_TASK MATERIAL_
+++
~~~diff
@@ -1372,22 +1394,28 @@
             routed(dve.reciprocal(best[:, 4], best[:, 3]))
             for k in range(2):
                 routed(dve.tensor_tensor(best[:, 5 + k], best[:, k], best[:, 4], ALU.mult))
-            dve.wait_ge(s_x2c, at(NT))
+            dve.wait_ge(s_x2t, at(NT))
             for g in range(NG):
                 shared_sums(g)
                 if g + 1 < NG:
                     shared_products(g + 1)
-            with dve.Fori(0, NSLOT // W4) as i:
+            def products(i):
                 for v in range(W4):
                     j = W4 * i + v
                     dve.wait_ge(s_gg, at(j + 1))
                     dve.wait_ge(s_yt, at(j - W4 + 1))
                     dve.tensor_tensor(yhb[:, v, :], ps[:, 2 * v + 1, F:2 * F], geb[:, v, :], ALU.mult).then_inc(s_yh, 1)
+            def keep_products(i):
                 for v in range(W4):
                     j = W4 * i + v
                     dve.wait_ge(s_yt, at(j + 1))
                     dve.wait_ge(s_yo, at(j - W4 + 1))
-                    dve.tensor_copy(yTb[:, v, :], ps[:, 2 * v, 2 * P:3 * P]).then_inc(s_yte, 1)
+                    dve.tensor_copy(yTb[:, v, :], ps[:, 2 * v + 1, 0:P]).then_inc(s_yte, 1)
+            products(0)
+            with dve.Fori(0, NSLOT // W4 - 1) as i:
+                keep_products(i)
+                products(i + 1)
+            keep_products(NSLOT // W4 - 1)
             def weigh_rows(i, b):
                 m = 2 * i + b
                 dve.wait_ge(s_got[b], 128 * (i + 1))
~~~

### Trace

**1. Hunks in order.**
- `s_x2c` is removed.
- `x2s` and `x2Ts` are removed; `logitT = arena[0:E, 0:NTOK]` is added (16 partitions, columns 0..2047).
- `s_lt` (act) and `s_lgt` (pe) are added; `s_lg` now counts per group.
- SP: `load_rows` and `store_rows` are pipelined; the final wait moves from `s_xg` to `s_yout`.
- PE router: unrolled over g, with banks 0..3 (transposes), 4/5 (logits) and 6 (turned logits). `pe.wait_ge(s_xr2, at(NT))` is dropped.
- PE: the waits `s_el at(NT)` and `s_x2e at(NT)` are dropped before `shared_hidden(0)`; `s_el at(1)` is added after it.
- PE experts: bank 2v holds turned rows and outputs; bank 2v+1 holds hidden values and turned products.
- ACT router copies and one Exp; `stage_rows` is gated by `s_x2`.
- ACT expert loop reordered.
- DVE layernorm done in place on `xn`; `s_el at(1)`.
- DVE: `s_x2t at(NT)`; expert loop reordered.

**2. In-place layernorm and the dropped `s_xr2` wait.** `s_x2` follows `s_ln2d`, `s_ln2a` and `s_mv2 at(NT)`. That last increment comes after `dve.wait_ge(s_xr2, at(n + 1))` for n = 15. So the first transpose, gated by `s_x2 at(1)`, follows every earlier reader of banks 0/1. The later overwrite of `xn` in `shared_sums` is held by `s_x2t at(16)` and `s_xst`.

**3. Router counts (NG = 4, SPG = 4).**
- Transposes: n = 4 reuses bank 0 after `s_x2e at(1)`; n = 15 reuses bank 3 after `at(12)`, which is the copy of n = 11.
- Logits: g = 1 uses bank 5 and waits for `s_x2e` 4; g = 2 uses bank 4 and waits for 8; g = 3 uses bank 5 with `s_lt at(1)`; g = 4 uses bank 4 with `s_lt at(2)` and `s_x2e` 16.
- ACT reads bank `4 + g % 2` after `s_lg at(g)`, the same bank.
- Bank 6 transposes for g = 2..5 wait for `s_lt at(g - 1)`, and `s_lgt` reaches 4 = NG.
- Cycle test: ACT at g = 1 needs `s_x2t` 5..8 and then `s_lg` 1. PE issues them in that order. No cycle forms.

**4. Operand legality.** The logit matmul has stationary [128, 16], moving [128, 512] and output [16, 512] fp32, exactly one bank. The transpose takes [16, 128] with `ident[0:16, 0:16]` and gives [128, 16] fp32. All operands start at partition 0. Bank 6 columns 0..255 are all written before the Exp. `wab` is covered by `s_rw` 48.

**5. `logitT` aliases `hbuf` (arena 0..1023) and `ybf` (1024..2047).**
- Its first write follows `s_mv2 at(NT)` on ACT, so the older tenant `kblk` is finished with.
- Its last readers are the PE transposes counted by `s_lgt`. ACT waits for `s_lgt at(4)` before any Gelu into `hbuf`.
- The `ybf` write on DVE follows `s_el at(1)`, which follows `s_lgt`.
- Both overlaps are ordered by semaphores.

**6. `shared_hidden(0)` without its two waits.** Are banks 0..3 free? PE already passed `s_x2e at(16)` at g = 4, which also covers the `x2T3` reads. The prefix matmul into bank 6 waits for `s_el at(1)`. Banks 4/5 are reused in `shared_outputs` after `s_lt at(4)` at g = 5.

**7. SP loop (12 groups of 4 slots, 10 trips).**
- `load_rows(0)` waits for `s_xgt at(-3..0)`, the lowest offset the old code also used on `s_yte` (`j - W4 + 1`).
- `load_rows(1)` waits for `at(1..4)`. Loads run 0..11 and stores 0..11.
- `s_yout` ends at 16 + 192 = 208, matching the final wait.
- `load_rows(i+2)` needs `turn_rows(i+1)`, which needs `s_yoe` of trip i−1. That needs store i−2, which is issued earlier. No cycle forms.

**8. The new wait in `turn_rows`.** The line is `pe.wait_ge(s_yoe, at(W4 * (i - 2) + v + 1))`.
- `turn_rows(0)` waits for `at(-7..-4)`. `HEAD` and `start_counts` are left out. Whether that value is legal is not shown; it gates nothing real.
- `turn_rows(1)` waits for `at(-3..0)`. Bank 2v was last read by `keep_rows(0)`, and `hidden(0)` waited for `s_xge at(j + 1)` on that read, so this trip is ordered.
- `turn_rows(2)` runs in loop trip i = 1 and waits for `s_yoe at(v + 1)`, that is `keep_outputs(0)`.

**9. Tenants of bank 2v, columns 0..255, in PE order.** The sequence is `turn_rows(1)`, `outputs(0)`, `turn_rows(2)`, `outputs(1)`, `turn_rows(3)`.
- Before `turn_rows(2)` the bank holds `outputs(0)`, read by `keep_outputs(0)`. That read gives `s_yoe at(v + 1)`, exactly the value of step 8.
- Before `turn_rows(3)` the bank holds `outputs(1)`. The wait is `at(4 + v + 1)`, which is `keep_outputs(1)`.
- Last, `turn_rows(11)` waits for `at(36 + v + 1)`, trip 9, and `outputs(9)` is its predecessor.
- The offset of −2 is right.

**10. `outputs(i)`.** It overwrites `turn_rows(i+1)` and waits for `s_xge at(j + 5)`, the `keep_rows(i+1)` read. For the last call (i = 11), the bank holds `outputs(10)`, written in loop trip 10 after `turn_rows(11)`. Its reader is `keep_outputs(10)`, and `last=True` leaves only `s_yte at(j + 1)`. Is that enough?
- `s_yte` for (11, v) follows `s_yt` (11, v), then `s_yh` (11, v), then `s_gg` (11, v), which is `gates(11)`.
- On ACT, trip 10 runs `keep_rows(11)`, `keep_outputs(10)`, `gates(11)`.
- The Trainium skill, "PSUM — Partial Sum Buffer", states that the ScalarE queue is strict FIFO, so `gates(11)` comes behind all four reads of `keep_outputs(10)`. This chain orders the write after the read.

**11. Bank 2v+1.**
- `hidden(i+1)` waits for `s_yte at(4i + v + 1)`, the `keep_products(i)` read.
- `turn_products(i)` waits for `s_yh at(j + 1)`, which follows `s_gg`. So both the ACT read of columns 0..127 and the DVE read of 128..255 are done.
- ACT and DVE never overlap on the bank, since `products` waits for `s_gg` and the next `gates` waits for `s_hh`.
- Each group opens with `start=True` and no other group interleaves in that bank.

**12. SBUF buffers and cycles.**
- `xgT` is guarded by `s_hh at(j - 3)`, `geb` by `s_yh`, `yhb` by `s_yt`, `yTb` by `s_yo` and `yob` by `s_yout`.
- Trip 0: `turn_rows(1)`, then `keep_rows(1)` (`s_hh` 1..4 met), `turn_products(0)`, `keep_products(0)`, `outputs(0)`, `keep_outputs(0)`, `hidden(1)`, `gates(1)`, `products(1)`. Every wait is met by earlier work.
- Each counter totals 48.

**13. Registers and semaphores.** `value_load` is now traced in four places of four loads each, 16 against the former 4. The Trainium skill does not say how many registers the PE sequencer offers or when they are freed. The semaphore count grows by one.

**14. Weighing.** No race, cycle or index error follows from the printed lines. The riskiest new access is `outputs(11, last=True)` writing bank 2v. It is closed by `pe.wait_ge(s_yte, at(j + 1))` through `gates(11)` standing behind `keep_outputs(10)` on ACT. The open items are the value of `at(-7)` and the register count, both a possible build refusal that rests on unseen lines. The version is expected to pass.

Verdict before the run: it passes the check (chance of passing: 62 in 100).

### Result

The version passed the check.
+++
_ACTIVITY_
From the records above, reproduce exactly the lines from the one with "write on DVE" to the one with "The new wait", both included, and no others.

_EXPECTED ANSWER_
- The `ybf` write on DVE follows `s_el at(1)`, which follows `s_lgt`.
- Both overlaps are ordered by semaphores.

**6. `shared_hidden(0)` without its two waits.** Are banks 0..3 free? PE already passed `s_x2e at(16)` at g = 4, which also covers the `x2T3` reads. The prefix matmul into bank 6 waits for `s_el at(1)`. Banks 4/5 are reused in `shared_outputs` after `s_lt at(4)` at g = 5.

**7. SP loop (12 groups of 4 slots, 10 trips).**
- `load_rows(0)` waits for `s_xgt at(-3..0)`, the lowest offset the old code also used on `s_yte` (`j - W4 + 1`).
- `load_rows(1)` waits for `at(1..4)`. Loads run 0..11 and stores 0..11.
- `s_yout` ends at 16 + 192 = 208, matching the final wait.
- `load_rows(i+2)` needs `turn_rows(i+1)`, which needs `s_yoe` of trip i−1. That needs store i−2, which is issued earlier. No cycle forms.

**8. The new wait in `turn_rows`.** The line is `pe.wait_ge(s_yoe, at(W4 * (i - 2) + v + 1))`.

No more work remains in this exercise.